*Task requirements*: Match on the string "into" in the entries below and return every matching line.

━━━━

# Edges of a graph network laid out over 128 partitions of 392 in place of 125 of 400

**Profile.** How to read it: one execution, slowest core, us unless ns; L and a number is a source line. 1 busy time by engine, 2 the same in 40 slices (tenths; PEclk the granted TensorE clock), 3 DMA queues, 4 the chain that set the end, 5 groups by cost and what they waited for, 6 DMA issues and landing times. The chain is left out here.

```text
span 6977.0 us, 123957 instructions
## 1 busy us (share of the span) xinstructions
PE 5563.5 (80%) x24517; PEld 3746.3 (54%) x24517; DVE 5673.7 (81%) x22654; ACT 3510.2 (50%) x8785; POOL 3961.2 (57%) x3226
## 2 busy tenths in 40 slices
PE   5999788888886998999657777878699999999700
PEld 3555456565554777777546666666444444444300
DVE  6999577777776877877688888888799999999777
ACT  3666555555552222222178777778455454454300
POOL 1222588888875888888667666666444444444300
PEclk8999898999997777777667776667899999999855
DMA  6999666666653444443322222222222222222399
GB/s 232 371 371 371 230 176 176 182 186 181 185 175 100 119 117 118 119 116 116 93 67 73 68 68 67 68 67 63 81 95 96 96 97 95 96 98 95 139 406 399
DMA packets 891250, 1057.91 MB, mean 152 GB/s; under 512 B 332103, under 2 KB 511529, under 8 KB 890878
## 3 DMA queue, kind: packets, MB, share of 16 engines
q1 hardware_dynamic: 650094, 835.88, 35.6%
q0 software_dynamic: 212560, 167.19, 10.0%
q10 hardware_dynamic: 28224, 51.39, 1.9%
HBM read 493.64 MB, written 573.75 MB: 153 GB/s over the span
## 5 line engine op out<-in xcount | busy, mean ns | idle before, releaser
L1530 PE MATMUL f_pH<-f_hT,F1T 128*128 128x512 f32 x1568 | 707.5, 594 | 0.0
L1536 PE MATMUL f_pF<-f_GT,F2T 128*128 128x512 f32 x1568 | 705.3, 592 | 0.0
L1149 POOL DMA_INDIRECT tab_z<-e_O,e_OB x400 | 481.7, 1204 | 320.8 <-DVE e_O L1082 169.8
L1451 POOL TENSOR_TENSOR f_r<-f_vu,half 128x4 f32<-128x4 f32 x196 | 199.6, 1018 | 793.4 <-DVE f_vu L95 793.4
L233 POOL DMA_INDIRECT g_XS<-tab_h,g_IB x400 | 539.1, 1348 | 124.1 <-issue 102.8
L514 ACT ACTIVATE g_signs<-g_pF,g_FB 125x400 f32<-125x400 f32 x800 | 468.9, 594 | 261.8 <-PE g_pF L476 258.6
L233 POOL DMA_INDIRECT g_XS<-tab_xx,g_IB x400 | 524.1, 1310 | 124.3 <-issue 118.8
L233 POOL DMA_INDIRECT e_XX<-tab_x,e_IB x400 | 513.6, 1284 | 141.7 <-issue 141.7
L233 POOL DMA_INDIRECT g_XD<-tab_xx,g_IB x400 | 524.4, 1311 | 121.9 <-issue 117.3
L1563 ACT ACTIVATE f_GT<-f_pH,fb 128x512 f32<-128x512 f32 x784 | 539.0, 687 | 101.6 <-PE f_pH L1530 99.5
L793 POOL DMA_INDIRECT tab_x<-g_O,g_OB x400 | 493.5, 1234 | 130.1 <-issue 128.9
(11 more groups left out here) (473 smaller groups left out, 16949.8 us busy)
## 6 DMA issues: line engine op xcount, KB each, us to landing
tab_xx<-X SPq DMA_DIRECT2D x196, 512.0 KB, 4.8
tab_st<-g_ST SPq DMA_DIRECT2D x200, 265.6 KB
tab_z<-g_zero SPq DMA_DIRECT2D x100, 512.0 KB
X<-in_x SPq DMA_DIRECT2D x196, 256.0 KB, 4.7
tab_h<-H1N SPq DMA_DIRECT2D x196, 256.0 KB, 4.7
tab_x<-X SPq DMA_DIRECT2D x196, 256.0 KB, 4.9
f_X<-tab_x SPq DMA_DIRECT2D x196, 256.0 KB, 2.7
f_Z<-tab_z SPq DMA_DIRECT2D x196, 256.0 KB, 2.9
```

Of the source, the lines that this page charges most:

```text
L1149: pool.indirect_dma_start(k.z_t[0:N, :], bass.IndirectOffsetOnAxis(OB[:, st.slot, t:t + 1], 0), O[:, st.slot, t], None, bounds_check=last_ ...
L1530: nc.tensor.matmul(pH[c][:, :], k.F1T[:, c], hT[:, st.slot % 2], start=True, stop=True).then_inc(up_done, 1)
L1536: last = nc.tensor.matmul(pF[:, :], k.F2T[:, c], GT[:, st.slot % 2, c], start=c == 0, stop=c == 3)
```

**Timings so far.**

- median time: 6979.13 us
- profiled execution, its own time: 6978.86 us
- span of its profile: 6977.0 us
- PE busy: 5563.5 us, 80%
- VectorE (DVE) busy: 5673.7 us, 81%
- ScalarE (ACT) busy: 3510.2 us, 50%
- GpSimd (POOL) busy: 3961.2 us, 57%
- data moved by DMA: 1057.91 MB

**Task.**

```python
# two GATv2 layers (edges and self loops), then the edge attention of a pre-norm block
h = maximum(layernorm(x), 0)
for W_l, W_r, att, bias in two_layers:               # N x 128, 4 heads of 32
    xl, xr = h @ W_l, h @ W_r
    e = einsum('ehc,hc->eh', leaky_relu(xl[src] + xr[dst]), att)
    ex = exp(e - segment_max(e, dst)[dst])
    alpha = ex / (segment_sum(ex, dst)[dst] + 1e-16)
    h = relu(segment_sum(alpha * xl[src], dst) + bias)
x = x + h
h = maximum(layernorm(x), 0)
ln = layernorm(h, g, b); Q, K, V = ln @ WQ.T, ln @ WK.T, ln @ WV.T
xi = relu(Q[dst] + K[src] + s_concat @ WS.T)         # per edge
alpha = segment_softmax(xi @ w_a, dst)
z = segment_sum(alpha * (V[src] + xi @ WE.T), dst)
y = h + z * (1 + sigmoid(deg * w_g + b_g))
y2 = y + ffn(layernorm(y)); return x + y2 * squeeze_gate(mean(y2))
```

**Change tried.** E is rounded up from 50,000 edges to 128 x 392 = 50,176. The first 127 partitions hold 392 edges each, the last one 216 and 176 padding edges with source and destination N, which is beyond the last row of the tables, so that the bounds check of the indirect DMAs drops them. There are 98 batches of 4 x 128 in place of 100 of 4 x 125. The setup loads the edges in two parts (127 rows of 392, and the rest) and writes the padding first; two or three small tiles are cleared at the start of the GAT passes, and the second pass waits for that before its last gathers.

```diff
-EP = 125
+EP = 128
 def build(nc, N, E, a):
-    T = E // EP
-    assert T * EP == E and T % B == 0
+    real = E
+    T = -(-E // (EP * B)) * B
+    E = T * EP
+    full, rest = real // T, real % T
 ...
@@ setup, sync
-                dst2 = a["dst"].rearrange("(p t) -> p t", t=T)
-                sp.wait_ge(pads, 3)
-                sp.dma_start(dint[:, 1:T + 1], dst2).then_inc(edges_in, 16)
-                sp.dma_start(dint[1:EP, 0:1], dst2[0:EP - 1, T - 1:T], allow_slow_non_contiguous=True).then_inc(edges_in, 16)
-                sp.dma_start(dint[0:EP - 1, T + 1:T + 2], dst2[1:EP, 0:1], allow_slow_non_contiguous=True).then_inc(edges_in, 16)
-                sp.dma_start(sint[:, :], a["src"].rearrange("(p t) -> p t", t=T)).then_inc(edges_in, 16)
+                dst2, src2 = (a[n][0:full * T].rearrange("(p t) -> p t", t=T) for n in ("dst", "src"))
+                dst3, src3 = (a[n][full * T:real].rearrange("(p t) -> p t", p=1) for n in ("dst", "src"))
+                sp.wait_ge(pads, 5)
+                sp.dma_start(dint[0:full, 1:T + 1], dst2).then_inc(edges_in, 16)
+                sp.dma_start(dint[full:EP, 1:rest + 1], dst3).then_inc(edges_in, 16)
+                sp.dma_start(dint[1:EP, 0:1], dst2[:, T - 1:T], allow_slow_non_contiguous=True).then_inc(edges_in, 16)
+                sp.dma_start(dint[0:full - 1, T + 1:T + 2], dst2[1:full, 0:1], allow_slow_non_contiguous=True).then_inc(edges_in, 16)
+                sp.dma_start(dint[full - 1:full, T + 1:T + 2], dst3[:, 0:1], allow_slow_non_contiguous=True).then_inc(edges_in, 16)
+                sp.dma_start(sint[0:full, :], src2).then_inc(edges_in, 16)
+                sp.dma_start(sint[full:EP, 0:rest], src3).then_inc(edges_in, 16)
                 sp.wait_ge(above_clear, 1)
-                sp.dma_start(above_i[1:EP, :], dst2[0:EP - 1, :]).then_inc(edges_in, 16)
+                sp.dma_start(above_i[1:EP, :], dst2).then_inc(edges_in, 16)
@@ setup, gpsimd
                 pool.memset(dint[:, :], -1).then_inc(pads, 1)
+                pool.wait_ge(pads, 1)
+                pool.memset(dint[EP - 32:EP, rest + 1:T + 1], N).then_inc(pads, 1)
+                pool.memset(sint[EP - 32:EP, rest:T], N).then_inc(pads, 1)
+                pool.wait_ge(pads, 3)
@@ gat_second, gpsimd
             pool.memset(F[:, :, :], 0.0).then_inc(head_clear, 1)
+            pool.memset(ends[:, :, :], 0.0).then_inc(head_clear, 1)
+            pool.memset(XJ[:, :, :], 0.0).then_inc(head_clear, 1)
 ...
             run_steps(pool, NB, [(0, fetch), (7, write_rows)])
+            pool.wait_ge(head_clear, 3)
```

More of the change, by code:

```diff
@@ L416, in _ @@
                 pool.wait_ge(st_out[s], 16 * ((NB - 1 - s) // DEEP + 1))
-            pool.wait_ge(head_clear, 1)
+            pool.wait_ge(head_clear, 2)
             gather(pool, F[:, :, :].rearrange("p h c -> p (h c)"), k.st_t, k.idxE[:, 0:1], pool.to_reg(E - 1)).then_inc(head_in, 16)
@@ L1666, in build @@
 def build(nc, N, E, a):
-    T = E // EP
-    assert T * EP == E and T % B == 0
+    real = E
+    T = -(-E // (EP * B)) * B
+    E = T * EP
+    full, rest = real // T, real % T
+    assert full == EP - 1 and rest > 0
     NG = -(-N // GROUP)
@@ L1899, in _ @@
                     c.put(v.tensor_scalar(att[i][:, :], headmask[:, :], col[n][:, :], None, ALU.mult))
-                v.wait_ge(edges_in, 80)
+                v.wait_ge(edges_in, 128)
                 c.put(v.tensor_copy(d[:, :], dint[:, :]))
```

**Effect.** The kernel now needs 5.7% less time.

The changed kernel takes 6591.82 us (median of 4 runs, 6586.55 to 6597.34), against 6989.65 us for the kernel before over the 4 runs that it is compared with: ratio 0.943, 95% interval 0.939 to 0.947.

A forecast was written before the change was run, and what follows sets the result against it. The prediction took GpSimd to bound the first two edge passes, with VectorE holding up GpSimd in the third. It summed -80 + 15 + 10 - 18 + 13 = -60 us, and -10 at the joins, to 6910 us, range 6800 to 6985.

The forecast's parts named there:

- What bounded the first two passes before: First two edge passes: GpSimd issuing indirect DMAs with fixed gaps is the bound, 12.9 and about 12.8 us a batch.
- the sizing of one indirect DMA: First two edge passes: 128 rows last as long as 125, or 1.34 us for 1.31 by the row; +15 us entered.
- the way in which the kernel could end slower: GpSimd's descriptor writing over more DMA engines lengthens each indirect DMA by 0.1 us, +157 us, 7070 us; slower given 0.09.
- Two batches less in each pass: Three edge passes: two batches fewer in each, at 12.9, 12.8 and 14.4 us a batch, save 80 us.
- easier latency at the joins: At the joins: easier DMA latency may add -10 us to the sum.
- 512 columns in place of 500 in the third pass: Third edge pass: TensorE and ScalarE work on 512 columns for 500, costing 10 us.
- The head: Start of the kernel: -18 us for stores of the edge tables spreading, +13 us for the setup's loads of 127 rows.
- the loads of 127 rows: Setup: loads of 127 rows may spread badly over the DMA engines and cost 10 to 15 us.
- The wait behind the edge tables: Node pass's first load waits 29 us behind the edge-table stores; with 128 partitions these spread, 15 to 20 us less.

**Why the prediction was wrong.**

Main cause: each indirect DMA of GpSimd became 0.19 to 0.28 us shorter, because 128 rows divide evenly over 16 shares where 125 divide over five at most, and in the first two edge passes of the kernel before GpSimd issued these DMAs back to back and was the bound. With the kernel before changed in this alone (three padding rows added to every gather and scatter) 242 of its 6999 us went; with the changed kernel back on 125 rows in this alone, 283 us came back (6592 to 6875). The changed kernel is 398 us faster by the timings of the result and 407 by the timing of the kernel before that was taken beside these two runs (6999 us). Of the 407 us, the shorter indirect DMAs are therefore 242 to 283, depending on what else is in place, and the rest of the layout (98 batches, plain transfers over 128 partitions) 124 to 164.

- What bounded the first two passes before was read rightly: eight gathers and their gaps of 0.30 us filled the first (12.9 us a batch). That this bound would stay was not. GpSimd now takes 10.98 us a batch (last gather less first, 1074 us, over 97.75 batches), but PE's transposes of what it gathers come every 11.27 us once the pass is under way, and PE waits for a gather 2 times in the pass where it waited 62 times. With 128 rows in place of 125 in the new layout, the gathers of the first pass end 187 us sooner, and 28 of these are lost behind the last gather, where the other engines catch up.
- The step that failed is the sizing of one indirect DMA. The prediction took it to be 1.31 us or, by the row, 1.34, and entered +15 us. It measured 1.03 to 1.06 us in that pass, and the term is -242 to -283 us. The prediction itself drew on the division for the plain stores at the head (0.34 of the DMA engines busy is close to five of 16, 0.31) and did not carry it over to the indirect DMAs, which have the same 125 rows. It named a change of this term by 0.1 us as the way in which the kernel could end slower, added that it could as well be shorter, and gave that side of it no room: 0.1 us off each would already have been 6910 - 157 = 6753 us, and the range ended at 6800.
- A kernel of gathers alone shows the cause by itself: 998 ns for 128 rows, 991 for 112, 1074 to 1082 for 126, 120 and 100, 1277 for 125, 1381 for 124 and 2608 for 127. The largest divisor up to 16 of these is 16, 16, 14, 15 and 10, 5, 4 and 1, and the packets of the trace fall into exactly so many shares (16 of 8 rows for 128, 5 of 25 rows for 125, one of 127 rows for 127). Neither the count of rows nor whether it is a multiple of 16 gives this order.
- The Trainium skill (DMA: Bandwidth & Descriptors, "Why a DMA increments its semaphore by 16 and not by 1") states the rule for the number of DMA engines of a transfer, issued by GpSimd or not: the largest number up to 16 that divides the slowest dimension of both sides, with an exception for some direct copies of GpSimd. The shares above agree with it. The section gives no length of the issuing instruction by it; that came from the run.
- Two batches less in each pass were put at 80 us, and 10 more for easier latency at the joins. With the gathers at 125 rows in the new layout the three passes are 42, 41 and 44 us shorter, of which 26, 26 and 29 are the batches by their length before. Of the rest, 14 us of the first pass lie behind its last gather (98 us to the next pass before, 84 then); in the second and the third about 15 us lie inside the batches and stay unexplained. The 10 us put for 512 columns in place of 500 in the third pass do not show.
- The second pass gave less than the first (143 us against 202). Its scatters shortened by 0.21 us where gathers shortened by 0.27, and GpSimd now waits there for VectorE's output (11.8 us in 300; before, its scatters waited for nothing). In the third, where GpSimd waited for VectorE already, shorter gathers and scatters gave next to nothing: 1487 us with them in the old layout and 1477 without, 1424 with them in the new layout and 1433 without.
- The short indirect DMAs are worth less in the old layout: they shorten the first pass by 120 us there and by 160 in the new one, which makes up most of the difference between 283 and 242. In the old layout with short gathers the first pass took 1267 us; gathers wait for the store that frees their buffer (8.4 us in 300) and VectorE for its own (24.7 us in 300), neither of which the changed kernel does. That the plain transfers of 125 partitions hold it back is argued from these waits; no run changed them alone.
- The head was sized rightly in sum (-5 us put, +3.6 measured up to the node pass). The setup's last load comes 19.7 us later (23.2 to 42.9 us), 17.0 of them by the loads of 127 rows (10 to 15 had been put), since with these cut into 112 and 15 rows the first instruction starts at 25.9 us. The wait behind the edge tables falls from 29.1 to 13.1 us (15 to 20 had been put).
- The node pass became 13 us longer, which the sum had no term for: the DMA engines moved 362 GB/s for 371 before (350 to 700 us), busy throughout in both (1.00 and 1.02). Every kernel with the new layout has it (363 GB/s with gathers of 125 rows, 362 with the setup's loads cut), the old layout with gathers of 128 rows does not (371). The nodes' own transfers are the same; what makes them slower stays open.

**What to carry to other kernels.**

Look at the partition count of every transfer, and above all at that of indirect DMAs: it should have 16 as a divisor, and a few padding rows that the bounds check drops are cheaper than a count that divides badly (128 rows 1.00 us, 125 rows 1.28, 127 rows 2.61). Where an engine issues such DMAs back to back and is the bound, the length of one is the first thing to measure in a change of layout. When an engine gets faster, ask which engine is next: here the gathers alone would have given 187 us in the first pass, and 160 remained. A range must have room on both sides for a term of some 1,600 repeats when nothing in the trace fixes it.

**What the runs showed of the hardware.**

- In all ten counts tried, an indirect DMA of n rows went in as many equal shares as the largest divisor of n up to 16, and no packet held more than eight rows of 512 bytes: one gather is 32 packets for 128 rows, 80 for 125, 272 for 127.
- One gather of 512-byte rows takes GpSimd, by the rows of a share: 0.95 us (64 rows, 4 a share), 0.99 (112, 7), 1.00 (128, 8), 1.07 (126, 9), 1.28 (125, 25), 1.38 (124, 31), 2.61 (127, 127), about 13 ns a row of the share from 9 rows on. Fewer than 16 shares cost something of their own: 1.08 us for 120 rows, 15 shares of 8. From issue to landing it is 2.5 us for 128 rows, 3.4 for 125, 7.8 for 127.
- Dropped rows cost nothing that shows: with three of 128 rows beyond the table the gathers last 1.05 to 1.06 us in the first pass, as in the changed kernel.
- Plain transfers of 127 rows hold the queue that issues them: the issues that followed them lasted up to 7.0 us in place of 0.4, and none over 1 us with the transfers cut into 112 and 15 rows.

━━━━

*Answer area*:
- A kernel of gathers alone shows the cause by itself: 998 ns for 128 rows, 991 for 112, 1074 to 1082 for 126, 120 and 100, 1277 for 125, 1381 for 124 and 2608 for 127. The largest divisor up to 16 of these is 16, 16, 14, 15 and 10, 5, 4 and 1, and the packets of the trace fall into exactly so many shares (16 of 8 rows for 128, 5 of 25 rows for 125, one of 127 rows for 127). Neither the count of rows nor whether it is a multiple of 16 gives this order.
- The head was sized rightly in sum (-5 us put, +3.6 measured up to the node pass). The setup's last load comes 19.7 us later (23.2 to 42.9 us), 17.0 of them by the loads of 127 rows (10 to 15 had been put), since with these cut into 112 and 15 rows the first instruction starts at 25.9 us. The wait behind the edge tables falls from 29.1 to 13.1 us (15 to 20 had been put).
- Plain transfers of 127 rows hold the queue that issues them: the issues that followed them lasted up to 7.0 us in place of 0.4, and none over 1 us with the transfers cut into 112 and 15 rows.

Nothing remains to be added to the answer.